Three hours before curtain, a Superior Court judge issued a temporary restraining order against the Blumenthal, its board and staff, and concurrently against any other individual or government agency that had the legal authority to close the production. That meant the show could go on. (Nunn 216) And the show did go on. The production ran for its scheduled run even adding an extra 10 performances to meet with the ticket demand. (Nunn 216) After the initial backlash of the play’s performance things seemed to be under the rug until the next elections when the republican officials decided that they would cut all state funding to the Arts and Science Council.

Bill James the county commissioner here in an interview with the author Nunn states his views on what happened then as: “I’m not even against tax dollars going to the arts,” James continues. “But I’ll be damned if I’ll let them fund stuff that most Southerners find offensive. We don’t want to be like New York and San Francisco. Yeah, we like art and we like culture, but we’re not going to flush our morals down the sewer. The fact is, in this state, homosexuality is a felony. If you get caught, you will be arrested and you will be convicted. Some people may say that’s not fair, but I say to them, if you don’t like the law, then go to Raleigh and change it.” And the law did change.

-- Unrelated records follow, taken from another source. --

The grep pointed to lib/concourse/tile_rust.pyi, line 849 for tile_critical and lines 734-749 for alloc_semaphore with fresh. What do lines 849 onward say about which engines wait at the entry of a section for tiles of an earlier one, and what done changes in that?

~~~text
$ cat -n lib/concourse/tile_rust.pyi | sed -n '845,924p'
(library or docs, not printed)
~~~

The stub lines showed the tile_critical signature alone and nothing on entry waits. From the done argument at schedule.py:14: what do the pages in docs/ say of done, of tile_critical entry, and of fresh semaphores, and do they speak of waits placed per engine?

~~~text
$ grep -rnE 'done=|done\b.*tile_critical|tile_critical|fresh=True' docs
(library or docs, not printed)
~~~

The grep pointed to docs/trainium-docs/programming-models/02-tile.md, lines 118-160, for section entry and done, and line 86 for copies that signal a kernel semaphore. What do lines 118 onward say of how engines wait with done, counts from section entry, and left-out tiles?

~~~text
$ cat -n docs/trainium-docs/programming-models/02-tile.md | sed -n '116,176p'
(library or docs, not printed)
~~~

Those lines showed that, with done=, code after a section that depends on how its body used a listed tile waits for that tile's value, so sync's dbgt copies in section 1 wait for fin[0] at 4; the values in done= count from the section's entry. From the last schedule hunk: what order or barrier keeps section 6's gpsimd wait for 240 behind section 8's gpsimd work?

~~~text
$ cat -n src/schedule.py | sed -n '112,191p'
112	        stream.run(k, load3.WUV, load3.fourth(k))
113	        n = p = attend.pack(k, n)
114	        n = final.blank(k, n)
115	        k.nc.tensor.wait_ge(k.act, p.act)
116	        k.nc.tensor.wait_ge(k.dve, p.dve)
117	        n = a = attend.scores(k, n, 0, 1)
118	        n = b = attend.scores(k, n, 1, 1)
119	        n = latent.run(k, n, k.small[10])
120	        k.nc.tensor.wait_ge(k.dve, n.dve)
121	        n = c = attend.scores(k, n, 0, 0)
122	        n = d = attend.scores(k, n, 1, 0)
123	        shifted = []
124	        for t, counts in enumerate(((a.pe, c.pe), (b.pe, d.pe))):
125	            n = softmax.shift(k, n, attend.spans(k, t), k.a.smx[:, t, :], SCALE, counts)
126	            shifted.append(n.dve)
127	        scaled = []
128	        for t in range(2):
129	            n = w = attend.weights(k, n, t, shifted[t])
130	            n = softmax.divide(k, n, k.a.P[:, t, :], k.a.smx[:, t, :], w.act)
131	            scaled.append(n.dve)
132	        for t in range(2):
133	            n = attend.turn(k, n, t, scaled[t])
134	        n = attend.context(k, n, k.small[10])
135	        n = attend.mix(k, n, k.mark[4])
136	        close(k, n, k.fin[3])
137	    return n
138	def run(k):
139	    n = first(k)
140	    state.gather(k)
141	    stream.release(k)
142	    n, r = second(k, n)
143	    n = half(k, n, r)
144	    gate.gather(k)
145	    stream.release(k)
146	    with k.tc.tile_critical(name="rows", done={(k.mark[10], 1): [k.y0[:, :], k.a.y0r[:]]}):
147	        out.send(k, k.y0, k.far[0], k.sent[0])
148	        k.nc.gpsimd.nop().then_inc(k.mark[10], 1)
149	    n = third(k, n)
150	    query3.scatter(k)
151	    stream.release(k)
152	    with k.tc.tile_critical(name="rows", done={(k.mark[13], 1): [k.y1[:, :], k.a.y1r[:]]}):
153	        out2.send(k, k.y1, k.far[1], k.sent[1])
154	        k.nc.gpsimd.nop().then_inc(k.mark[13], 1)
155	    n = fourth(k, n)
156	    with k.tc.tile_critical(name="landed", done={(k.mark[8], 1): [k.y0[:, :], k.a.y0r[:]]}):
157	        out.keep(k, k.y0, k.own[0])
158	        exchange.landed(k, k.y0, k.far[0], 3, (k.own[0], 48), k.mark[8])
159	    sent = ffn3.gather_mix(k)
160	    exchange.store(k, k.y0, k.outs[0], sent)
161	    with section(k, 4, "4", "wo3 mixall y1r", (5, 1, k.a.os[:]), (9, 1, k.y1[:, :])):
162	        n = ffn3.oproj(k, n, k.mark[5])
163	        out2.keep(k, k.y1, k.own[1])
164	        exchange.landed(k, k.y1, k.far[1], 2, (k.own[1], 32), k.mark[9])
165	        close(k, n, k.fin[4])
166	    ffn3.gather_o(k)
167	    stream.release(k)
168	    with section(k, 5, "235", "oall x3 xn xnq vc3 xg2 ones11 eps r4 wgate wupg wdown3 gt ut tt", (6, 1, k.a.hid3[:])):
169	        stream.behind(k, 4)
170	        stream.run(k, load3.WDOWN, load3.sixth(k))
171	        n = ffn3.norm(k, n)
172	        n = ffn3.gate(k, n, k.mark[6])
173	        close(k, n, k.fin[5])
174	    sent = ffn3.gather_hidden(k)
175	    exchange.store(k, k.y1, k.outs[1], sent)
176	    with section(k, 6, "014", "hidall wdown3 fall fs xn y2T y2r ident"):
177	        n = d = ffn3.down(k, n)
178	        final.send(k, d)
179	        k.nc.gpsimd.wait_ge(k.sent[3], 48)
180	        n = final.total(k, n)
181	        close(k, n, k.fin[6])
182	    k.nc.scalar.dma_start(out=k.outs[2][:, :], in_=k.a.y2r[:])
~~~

Not long after in the next elections on one person who was in favor of cutting funding stayed on to serve in the next year and funding was restored to the Arts and Science Council. This hasn’t been the only controversial bill North Carolina has passed against the queer community or even on art funding. There have been some since and even more still to come. As a declared bisexual currently in a polyamorous relationship with two other women. I tend to get the label of too political. One who is “a bit too invested in politics.”

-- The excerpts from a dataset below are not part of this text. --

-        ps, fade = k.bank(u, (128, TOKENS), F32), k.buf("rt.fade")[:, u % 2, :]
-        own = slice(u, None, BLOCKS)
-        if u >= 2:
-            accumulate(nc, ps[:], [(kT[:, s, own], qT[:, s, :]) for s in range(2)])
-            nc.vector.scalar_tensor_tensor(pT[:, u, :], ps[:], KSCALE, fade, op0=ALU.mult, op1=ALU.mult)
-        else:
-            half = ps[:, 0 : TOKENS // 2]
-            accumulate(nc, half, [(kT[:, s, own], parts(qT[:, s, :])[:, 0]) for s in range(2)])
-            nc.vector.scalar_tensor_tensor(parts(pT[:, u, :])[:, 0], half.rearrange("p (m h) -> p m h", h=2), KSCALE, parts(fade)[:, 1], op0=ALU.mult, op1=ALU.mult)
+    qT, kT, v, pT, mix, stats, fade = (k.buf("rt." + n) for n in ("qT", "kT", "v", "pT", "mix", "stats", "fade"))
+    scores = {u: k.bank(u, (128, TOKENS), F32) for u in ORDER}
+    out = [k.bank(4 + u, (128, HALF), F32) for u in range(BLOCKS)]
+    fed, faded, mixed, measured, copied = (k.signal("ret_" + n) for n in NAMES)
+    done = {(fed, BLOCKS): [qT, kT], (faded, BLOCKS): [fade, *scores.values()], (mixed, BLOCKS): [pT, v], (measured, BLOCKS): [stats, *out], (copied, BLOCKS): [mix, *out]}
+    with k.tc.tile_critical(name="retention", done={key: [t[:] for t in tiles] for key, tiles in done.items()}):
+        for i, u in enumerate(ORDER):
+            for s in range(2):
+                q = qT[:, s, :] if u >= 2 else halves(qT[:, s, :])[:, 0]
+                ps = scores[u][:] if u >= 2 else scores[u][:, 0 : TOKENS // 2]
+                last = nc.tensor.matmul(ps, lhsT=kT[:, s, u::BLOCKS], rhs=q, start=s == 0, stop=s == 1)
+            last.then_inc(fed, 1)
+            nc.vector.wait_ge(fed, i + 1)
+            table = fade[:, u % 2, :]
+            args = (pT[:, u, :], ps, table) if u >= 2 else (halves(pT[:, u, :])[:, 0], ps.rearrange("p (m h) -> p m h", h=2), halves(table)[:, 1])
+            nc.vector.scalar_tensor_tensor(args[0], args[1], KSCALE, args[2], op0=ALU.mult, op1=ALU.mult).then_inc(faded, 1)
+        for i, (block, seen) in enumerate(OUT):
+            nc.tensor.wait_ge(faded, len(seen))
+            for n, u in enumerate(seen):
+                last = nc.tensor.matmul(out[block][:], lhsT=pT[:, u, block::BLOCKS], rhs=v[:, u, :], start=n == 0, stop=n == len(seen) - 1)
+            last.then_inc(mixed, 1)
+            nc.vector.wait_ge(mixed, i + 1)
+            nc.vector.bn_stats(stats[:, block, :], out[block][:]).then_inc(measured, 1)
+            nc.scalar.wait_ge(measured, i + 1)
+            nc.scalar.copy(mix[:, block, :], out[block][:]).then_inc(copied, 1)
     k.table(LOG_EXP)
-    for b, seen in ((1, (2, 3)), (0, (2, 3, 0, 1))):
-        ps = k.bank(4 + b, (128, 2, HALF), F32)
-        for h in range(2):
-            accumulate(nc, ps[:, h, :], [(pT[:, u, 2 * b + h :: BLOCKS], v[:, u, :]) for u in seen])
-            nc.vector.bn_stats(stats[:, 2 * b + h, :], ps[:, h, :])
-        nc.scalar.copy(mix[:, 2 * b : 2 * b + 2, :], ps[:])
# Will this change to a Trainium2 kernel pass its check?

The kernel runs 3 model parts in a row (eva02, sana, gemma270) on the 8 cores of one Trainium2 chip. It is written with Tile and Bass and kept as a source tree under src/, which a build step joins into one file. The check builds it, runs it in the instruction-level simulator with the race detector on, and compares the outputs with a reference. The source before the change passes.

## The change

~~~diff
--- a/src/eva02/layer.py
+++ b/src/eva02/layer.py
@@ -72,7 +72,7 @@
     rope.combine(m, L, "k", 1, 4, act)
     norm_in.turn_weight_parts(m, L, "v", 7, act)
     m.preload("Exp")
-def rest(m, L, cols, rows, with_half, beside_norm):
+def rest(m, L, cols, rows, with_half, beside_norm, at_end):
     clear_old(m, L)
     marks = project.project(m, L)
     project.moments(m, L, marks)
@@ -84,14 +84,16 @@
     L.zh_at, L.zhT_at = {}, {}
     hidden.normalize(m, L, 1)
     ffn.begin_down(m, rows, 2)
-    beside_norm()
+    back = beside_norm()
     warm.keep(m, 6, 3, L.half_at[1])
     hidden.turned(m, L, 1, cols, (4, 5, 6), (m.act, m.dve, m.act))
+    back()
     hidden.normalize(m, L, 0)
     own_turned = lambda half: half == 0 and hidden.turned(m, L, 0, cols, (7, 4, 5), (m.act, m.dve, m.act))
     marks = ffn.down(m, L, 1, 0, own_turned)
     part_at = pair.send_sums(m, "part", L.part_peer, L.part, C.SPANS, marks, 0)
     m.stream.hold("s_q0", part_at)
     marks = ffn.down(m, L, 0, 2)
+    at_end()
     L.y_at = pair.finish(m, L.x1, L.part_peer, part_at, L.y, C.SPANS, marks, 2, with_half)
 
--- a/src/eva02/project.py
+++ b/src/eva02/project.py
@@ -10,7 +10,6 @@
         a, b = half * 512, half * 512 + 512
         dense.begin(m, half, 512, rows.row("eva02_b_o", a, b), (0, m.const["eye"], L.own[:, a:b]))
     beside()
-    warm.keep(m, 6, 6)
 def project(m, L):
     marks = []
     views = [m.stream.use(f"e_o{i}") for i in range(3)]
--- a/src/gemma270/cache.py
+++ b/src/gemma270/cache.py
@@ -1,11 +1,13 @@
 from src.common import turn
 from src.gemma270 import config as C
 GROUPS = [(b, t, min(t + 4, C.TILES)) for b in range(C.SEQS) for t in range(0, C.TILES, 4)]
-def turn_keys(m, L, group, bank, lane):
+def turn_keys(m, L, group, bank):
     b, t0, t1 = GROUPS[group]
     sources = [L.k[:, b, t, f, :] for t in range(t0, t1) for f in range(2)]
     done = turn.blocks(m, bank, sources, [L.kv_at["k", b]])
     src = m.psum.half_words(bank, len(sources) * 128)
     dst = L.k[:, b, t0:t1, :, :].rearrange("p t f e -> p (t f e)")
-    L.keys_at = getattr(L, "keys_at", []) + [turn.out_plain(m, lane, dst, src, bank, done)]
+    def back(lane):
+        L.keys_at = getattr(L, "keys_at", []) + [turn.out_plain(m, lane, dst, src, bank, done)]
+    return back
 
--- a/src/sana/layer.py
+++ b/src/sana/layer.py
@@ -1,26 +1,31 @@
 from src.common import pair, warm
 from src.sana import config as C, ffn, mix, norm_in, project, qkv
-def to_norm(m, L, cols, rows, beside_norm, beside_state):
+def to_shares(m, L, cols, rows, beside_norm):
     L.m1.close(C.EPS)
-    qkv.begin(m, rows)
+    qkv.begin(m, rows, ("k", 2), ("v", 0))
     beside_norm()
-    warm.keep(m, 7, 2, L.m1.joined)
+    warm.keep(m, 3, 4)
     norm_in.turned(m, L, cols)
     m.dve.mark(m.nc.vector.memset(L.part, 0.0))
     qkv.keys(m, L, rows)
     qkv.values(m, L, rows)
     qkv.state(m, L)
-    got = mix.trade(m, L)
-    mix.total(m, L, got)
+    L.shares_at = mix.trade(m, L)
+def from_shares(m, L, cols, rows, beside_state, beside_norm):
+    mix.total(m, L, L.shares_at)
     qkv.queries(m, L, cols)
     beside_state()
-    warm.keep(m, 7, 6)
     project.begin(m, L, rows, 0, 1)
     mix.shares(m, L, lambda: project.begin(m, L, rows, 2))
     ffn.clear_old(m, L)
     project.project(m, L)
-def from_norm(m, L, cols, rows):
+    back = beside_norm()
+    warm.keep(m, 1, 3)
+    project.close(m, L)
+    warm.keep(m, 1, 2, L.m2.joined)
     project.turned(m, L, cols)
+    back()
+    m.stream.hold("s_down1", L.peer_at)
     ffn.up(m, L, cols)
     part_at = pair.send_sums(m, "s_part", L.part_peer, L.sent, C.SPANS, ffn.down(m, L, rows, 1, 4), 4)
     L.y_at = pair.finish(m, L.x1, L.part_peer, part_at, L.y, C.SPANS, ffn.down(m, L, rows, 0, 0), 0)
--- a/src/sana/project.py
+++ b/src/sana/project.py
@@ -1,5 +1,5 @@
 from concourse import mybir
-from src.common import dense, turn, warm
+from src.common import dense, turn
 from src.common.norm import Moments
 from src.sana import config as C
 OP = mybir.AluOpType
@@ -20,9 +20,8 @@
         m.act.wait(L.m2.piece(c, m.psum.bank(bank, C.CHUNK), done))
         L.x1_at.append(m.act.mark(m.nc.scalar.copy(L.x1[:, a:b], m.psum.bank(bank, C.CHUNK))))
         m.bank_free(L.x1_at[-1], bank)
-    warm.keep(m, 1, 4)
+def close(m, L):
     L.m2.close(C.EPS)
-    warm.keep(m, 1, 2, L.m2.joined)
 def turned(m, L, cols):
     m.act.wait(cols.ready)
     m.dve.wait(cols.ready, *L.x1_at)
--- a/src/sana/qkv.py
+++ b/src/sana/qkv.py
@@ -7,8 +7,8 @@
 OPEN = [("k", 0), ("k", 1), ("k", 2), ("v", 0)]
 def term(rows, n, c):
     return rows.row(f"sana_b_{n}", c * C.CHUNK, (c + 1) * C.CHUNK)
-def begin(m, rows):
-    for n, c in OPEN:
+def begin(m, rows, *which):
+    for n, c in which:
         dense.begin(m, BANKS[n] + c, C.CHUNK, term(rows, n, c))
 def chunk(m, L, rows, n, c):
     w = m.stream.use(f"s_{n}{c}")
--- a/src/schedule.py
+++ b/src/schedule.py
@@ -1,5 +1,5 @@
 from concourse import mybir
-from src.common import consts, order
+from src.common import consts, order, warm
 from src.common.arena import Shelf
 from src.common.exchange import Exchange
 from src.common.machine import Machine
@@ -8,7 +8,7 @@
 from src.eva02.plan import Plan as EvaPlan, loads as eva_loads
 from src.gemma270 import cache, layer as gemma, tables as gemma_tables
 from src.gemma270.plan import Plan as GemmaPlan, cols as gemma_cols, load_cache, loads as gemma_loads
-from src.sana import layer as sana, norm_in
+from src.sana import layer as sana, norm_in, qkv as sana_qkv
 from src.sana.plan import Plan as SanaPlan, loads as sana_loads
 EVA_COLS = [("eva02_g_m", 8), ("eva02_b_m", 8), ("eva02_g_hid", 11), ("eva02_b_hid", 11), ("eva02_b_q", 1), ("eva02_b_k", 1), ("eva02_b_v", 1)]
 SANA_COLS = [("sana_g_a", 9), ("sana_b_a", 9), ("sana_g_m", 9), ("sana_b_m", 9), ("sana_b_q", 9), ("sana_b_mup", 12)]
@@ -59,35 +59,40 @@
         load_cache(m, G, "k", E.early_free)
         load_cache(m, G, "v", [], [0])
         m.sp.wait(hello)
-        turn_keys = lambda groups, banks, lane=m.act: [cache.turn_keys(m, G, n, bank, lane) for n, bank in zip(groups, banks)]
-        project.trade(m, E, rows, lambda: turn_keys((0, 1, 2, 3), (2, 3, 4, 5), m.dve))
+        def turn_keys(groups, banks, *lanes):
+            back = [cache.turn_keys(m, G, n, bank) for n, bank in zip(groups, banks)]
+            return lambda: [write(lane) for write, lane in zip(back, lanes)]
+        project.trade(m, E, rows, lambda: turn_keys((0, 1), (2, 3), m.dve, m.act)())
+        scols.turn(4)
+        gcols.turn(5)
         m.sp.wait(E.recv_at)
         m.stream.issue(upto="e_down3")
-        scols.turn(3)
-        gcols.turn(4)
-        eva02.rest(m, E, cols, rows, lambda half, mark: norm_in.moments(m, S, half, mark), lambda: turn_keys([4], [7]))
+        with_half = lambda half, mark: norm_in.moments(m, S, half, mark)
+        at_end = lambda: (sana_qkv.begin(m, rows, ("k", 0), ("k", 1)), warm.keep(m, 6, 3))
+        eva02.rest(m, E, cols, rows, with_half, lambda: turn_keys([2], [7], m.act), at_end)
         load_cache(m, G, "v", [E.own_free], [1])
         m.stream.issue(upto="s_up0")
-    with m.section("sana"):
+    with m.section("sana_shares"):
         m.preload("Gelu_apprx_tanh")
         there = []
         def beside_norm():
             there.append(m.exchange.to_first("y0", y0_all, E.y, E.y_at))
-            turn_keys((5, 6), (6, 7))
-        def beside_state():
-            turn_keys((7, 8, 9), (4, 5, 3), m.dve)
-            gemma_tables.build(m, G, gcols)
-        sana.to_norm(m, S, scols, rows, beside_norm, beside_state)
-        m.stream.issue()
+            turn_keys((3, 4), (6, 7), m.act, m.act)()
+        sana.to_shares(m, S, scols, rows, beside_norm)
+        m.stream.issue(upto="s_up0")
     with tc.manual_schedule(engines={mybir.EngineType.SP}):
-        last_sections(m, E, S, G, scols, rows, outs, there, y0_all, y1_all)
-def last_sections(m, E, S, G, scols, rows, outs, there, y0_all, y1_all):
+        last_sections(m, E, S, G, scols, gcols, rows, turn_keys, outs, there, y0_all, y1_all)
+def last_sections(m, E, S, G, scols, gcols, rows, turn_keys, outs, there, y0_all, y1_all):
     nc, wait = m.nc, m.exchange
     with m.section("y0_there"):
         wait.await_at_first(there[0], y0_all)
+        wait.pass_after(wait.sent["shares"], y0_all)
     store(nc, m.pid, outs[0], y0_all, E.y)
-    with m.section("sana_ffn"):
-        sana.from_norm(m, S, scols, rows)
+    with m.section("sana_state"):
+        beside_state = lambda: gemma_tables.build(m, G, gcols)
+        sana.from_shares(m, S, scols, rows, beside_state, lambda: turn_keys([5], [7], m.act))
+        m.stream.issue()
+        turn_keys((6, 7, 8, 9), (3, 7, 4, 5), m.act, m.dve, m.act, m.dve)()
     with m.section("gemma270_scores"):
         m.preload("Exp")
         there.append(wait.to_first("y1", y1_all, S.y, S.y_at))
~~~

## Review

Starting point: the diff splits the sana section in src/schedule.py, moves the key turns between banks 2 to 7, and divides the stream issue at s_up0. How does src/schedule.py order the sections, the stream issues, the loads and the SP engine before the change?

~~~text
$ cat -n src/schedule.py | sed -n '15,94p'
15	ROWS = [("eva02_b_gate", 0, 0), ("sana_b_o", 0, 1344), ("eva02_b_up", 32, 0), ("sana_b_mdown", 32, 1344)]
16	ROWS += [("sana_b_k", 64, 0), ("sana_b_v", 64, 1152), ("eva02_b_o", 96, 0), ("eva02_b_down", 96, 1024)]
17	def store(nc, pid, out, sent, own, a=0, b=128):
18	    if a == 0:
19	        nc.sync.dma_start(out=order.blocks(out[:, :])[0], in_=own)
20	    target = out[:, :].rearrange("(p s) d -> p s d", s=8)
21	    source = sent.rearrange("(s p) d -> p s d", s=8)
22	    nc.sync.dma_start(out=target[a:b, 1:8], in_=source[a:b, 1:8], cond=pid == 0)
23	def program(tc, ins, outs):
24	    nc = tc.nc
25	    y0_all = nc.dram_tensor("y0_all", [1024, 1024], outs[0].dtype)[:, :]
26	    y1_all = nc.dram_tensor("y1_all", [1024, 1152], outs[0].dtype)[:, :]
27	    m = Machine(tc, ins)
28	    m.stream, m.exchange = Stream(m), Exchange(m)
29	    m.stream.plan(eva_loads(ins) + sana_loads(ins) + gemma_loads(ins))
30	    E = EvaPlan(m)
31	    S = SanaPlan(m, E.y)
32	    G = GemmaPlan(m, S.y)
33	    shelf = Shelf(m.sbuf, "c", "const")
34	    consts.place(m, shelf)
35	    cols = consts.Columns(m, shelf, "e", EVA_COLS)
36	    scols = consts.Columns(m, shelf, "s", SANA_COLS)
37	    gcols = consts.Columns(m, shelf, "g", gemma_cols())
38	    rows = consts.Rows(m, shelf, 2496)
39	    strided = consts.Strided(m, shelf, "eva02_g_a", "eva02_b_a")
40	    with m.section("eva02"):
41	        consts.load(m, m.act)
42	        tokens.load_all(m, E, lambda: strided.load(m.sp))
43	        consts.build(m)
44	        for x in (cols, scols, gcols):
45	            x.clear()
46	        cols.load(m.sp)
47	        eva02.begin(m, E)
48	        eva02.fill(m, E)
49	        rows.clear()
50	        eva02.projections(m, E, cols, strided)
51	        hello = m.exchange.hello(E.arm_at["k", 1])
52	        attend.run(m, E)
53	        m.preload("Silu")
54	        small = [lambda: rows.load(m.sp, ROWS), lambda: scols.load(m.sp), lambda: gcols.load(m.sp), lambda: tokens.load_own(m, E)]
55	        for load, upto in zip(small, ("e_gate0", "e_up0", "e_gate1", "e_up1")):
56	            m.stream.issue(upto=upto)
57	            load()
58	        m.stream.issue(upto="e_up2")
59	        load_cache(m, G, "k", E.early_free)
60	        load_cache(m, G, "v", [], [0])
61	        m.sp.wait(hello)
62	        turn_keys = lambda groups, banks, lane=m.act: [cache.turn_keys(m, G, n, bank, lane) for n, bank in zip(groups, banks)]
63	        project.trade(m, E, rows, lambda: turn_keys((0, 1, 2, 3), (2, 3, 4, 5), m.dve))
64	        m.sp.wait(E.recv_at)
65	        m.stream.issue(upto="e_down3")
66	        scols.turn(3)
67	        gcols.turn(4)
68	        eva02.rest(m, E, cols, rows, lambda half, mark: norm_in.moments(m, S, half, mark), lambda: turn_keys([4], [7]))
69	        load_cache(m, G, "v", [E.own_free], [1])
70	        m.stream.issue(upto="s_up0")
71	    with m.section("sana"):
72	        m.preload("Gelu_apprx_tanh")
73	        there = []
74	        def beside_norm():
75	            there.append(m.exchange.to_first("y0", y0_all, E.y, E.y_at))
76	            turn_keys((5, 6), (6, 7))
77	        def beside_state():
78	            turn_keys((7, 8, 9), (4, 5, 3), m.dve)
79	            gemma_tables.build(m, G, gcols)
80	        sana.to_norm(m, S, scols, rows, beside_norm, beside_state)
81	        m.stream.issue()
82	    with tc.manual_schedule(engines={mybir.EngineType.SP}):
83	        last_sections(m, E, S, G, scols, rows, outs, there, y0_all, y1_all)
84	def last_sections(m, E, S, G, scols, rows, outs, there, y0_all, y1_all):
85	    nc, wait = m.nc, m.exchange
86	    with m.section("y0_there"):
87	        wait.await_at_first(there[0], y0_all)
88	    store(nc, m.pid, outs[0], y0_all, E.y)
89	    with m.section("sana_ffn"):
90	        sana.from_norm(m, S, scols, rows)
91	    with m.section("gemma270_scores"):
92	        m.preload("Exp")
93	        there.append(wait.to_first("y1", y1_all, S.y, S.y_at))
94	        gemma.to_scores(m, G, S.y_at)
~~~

Not only does these laws affect me as a person, they affect my career and my creative freedom as a thespian. They affect countless others as well. The way the public can view a problem can be how lawmakers view a problem, mainly when the public’s views are against a minority that can’t vote against its oppressors. There have been laws on both theater and on homosexuality. There continue to be laws on these matters. Both communities are working to get the Laws to change in any way they can. The most effective way is by performing plays on the topics in an open discussion. A chance to change some of the public views on the topic. Drawing attention to the laws and calling for them to be unjust and a need to be corrected. This fight has been going on for some time and doesn’t seem to have a clear ending yet. I personally keep fighting for the advancement of the next generation. Just because something is the way it has always been done doesn’t mean it is the way it should always be done.